Depression in Early Pregnancy Linked to Gestational Diabetes, Study Finds
Researchers at NIH have discovered a two-way link between depression and gestational diabetes. Women who reported feeling depressed during the first two trimesters of pregnancy were nearly twice as likely to develop gestational diabetes, according to an analysis of pregnancy records. Conversely, a separate analysis found that women who developed gestational diabetes were more likely to report postpartum depression 6 weeks after giving birth, compared to a similar group of women who did not develop gestational diabetes.
The study was published online in Diabetologia.
Gestational diabetes is a form of diabetes (high blood sugar level) occurring only in pregnancy, which if untreated may cause serious health problems for mother and infant.
“Our data suggest that depression and gestational diabetes may occur together,” said the study’s first author, Dr. Stefanie Hinkle of NICHD. “Until we learn more, physicians may want to consider observing pregnant women with depressive symptoms for signs of gestational diabetes. They also may want to monitor women who have had gestational diabetes for signs of postpartum depression.”
Although obesity is known to increase the risk for gestational diabetes, the likelihood of gestational diabetes was higher for non-obese women reporting depression than for obese women with depression.

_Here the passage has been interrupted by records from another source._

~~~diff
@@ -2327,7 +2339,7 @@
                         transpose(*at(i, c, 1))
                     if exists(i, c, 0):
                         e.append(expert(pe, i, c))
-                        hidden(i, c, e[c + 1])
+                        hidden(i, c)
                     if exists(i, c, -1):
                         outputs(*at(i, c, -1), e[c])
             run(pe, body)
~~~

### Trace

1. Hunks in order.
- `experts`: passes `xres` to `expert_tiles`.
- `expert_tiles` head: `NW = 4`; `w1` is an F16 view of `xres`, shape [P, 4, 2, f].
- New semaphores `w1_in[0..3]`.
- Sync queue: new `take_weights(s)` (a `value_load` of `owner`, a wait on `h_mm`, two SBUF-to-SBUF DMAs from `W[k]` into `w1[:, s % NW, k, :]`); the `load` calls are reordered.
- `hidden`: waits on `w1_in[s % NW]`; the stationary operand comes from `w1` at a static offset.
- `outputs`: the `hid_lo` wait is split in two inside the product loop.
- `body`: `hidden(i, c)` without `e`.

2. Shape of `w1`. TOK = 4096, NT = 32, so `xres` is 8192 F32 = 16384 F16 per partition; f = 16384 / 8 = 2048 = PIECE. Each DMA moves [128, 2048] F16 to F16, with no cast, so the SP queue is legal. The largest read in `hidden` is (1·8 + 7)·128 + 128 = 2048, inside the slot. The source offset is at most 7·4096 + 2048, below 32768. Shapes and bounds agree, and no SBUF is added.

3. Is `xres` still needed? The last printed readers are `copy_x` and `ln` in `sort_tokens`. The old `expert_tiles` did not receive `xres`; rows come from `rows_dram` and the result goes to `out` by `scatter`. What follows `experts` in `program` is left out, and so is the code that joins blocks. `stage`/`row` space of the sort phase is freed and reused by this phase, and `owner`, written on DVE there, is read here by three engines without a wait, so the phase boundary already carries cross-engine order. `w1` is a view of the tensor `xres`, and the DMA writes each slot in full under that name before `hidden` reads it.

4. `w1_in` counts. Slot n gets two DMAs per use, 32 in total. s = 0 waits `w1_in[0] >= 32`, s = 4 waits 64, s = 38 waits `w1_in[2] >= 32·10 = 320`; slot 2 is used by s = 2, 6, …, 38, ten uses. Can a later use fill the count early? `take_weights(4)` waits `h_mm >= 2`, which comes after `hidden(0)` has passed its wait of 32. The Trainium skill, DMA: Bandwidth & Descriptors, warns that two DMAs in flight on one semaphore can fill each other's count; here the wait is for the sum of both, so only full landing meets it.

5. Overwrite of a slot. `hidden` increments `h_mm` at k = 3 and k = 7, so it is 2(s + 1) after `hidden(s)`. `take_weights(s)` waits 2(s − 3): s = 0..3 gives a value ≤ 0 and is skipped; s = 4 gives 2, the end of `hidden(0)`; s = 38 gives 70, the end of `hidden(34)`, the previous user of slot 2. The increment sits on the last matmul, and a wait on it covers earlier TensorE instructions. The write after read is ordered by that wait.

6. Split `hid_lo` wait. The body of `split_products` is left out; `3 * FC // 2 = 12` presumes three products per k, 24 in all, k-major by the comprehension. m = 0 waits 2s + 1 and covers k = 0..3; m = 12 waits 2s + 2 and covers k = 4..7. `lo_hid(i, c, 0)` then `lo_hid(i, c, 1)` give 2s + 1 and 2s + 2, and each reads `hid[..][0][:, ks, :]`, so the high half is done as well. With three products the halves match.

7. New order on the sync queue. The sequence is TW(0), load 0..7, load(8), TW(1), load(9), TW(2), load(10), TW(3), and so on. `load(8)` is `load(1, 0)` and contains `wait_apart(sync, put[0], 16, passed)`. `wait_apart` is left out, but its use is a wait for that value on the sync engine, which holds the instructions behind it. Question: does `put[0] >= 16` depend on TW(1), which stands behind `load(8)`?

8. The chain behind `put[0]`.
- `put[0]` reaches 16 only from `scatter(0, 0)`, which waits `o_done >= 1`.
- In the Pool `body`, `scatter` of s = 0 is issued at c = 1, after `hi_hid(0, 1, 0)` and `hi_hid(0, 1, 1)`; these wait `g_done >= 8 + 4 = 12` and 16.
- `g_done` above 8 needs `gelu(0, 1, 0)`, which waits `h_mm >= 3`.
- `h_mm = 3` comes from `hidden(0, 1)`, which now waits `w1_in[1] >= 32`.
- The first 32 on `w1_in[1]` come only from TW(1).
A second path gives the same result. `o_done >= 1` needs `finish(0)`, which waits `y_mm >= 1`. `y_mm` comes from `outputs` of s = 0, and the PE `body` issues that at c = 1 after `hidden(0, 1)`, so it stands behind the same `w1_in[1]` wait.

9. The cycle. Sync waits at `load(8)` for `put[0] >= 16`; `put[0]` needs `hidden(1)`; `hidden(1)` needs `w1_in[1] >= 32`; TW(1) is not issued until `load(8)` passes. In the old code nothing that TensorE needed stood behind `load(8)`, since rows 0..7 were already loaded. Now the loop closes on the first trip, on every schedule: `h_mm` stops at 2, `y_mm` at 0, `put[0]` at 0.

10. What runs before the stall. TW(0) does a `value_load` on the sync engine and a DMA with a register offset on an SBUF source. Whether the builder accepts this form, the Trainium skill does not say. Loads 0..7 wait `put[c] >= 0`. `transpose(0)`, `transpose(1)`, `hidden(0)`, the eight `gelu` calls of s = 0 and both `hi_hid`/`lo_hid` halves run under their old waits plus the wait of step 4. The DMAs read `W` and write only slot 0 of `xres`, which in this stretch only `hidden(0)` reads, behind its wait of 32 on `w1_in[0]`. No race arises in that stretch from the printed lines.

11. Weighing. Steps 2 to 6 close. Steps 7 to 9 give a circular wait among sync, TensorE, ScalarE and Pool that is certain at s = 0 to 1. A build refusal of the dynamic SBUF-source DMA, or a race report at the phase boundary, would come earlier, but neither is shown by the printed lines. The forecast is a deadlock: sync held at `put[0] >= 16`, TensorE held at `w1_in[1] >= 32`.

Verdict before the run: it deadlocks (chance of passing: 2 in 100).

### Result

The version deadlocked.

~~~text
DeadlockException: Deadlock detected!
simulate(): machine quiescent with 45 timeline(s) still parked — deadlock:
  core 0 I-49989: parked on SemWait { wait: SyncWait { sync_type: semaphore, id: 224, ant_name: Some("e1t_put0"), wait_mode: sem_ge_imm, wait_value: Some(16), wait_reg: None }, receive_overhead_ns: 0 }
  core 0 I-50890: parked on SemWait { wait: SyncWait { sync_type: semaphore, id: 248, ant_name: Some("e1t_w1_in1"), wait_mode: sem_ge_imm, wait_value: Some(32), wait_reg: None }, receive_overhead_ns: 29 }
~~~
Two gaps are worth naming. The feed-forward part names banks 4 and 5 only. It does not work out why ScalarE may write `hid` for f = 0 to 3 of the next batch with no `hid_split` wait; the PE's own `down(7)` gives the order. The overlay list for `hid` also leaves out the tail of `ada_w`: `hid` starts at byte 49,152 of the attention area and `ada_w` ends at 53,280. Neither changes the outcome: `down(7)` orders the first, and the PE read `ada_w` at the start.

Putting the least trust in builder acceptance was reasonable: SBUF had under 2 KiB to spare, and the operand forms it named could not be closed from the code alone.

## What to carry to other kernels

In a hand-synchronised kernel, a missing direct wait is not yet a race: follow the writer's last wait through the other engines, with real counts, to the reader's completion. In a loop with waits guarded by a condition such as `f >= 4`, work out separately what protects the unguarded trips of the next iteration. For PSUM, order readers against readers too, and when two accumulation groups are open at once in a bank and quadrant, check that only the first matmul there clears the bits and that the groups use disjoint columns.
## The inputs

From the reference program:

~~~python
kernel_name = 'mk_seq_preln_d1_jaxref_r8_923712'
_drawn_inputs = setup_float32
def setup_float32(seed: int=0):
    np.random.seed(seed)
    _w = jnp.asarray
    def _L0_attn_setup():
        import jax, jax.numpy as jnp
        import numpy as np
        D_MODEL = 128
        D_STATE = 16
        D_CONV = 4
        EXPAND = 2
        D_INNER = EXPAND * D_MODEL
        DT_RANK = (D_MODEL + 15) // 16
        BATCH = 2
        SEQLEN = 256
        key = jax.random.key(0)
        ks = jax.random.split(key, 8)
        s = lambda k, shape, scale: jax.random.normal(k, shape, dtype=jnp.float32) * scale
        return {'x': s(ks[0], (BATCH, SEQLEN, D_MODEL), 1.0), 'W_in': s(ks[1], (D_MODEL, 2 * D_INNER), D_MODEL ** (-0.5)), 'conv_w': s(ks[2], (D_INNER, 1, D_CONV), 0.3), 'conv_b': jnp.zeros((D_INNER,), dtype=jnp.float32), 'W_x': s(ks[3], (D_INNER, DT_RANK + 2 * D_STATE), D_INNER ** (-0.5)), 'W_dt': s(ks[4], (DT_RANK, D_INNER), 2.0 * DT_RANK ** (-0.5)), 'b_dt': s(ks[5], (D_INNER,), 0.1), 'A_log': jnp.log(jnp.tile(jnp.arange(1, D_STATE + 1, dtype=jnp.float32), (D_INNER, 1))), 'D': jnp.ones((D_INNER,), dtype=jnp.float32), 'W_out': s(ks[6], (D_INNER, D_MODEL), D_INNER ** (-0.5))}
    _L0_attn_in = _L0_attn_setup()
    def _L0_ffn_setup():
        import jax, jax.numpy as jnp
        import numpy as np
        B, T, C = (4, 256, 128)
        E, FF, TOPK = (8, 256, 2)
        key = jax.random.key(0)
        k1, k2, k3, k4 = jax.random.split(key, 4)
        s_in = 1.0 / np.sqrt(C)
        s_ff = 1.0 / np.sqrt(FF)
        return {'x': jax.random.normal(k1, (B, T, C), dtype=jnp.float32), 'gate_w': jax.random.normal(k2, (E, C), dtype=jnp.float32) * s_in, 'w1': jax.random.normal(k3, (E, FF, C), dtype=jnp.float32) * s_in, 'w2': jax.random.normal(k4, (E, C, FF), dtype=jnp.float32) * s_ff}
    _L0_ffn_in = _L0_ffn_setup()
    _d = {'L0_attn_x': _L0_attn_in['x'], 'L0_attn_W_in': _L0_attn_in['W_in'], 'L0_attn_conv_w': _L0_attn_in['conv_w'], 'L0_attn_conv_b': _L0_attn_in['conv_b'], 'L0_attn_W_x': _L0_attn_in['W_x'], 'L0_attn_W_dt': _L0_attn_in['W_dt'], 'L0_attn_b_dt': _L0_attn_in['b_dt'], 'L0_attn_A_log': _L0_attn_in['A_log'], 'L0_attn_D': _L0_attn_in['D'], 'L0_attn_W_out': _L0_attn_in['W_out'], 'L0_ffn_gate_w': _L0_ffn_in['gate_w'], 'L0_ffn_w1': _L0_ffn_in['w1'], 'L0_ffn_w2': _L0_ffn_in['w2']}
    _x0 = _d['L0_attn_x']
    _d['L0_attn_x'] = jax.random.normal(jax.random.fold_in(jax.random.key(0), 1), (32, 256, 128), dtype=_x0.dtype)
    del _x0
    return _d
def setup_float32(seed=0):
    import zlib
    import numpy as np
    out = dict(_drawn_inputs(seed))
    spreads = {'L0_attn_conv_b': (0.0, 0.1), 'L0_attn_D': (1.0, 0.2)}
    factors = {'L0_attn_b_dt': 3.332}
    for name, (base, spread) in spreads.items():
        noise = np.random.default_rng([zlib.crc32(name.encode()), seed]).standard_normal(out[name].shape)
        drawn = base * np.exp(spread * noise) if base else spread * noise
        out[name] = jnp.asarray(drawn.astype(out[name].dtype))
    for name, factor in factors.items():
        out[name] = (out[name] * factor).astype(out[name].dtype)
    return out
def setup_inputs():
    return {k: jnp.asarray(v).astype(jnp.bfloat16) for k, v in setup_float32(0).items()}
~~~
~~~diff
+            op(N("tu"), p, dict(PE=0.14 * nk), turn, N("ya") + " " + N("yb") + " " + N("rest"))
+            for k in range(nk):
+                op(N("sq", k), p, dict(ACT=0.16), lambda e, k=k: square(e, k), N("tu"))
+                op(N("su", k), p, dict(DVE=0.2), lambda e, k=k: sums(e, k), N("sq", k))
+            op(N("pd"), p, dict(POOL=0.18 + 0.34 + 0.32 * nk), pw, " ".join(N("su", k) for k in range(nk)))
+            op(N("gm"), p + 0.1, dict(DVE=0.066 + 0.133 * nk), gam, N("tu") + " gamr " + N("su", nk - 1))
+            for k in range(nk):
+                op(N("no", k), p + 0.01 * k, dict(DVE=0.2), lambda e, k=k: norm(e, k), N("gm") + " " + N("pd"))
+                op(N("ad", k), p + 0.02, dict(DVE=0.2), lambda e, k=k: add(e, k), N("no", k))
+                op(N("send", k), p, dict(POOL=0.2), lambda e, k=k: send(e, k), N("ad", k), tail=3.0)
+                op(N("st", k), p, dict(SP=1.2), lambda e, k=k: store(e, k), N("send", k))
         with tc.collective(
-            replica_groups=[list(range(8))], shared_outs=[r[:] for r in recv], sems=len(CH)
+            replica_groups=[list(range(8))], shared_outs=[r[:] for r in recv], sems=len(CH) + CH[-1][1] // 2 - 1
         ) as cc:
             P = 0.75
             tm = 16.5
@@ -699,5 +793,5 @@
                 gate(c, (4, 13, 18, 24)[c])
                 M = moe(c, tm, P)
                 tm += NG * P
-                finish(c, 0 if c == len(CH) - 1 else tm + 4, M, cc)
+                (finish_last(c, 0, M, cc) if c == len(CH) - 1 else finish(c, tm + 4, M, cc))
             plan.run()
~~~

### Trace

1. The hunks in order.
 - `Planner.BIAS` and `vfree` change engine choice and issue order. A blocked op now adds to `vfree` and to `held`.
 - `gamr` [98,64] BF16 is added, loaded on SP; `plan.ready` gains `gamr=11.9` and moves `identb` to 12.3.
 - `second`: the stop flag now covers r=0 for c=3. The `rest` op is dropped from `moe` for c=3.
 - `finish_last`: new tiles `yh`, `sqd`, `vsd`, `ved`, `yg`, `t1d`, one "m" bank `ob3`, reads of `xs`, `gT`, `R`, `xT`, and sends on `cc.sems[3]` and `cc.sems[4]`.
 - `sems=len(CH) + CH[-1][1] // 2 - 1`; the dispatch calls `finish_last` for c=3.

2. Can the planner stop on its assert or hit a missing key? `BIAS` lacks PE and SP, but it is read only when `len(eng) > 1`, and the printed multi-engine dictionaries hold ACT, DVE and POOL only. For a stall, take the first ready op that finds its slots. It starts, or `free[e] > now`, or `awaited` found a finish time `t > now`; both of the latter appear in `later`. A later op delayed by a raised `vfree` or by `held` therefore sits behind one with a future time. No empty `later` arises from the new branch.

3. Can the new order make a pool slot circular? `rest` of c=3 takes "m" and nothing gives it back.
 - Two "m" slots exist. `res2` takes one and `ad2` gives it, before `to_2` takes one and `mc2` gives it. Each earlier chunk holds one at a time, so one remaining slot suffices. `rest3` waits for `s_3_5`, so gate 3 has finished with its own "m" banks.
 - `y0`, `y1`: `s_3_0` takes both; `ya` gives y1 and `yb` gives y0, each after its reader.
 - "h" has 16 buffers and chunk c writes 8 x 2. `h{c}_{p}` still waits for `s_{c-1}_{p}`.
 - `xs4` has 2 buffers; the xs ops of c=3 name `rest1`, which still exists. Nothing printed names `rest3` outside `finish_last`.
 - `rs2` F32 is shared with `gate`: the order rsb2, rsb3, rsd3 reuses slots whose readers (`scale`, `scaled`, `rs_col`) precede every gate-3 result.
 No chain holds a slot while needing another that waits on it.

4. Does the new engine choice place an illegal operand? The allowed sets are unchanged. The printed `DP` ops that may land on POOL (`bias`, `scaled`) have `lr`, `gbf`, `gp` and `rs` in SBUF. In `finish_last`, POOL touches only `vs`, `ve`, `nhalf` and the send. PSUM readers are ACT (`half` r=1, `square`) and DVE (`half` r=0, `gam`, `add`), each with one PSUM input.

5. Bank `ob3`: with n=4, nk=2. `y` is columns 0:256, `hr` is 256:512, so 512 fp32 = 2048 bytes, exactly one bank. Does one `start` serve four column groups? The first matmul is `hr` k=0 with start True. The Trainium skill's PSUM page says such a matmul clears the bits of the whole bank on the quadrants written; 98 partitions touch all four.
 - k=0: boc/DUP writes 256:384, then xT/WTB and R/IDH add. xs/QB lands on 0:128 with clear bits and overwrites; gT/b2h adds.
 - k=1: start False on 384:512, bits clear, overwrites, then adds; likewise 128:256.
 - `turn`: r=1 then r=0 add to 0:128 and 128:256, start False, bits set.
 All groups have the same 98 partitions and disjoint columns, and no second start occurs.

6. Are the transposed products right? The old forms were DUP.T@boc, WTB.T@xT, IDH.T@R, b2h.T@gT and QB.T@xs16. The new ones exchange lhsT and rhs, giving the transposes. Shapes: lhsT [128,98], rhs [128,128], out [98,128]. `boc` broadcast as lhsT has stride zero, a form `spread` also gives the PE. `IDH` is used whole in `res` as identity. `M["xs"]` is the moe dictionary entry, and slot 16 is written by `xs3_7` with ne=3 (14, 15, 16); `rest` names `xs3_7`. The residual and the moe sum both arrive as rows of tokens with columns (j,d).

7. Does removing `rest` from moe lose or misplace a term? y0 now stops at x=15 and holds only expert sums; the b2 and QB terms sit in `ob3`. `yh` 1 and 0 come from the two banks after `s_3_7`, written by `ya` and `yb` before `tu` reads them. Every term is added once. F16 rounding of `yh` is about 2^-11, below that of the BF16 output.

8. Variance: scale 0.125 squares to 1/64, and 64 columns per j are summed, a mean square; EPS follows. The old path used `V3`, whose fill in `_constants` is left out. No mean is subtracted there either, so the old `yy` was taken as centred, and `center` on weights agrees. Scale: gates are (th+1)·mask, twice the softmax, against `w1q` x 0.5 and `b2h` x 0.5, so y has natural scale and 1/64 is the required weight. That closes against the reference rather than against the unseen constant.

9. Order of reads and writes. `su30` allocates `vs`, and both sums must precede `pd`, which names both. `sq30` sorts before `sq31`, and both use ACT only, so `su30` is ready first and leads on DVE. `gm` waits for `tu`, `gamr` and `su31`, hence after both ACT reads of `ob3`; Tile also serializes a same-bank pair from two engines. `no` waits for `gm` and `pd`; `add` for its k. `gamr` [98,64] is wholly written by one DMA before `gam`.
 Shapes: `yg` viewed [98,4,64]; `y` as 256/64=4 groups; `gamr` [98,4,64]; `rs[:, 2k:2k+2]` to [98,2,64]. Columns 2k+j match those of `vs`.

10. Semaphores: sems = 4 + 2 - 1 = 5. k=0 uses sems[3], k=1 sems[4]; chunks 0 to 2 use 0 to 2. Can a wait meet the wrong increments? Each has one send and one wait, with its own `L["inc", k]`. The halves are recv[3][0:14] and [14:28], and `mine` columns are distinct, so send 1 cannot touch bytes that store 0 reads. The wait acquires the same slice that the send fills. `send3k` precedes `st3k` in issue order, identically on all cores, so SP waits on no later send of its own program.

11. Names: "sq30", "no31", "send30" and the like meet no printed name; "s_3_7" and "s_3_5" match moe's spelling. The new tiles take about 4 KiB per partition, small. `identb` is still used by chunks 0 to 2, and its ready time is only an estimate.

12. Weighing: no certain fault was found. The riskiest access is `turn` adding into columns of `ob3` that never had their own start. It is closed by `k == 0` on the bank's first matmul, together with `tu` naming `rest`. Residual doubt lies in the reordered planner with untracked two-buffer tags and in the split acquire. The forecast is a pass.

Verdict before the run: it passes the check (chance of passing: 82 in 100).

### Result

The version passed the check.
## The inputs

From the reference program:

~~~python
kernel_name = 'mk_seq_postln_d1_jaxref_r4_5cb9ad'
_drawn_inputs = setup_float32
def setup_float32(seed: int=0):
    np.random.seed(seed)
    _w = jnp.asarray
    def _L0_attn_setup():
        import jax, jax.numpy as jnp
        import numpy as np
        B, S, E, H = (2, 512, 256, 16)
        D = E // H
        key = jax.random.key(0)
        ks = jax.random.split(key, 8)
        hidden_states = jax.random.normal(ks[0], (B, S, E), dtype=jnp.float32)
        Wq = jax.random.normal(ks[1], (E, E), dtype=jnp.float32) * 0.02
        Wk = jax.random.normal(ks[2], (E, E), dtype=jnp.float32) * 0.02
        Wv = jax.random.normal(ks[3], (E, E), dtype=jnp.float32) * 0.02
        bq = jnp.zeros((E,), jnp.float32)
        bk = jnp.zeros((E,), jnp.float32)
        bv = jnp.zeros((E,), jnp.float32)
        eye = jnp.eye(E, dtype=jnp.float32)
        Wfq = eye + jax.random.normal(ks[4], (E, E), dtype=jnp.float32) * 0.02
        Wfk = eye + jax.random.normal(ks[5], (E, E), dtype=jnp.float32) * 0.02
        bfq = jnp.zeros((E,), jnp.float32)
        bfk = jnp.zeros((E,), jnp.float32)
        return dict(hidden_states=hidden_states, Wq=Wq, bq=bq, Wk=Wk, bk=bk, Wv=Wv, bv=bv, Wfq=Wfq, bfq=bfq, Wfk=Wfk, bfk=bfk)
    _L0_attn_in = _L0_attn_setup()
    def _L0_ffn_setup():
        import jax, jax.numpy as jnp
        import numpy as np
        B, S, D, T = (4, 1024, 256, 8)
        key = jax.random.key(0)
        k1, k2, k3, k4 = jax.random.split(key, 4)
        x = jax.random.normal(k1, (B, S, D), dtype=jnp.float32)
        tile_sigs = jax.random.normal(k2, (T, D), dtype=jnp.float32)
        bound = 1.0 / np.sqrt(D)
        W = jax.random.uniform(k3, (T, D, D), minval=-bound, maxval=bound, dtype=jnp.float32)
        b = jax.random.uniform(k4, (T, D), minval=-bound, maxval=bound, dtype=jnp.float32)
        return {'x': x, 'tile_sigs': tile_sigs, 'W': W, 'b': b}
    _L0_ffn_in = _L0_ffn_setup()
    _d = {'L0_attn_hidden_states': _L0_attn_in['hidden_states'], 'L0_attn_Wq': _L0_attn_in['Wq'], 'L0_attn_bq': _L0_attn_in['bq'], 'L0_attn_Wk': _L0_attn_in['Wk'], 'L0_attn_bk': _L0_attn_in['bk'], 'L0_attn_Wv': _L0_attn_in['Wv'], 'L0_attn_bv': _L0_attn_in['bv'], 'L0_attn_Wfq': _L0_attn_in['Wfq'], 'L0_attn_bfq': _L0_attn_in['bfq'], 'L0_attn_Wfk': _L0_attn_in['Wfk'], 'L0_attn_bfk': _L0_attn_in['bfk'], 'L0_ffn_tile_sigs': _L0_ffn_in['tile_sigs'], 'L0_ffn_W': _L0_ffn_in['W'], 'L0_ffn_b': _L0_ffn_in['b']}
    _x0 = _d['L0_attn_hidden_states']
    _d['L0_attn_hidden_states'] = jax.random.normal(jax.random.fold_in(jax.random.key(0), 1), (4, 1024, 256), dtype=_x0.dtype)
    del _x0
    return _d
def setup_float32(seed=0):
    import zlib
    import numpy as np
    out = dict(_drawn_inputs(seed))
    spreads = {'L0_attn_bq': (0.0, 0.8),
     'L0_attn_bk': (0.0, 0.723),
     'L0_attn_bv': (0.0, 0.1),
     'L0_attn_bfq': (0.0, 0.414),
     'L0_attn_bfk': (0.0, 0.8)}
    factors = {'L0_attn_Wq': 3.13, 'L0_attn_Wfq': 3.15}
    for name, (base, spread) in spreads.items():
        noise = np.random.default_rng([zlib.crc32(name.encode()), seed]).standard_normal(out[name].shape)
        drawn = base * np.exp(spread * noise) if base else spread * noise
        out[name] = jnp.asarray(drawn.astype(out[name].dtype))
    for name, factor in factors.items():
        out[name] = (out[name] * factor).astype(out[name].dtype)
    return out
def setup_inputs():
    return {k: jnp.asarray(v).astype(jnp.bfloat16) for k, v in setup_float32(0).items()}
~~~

Brain Benefits of Aerobic Exercise Lost to Mercury Exposure
Cognitive function improves with aerobic exercise, but not for people exposed to high levels of mercury before birth, according to research funded by NIEHS. Adults with high prenatal exposure to methylmercury, which mainly comes from maternal consumption of fish with high mercury levels, did not experience the faster cognitive processing and better short term memory benefits of exercise that were seen in those with low prenatal methylmercury exposures.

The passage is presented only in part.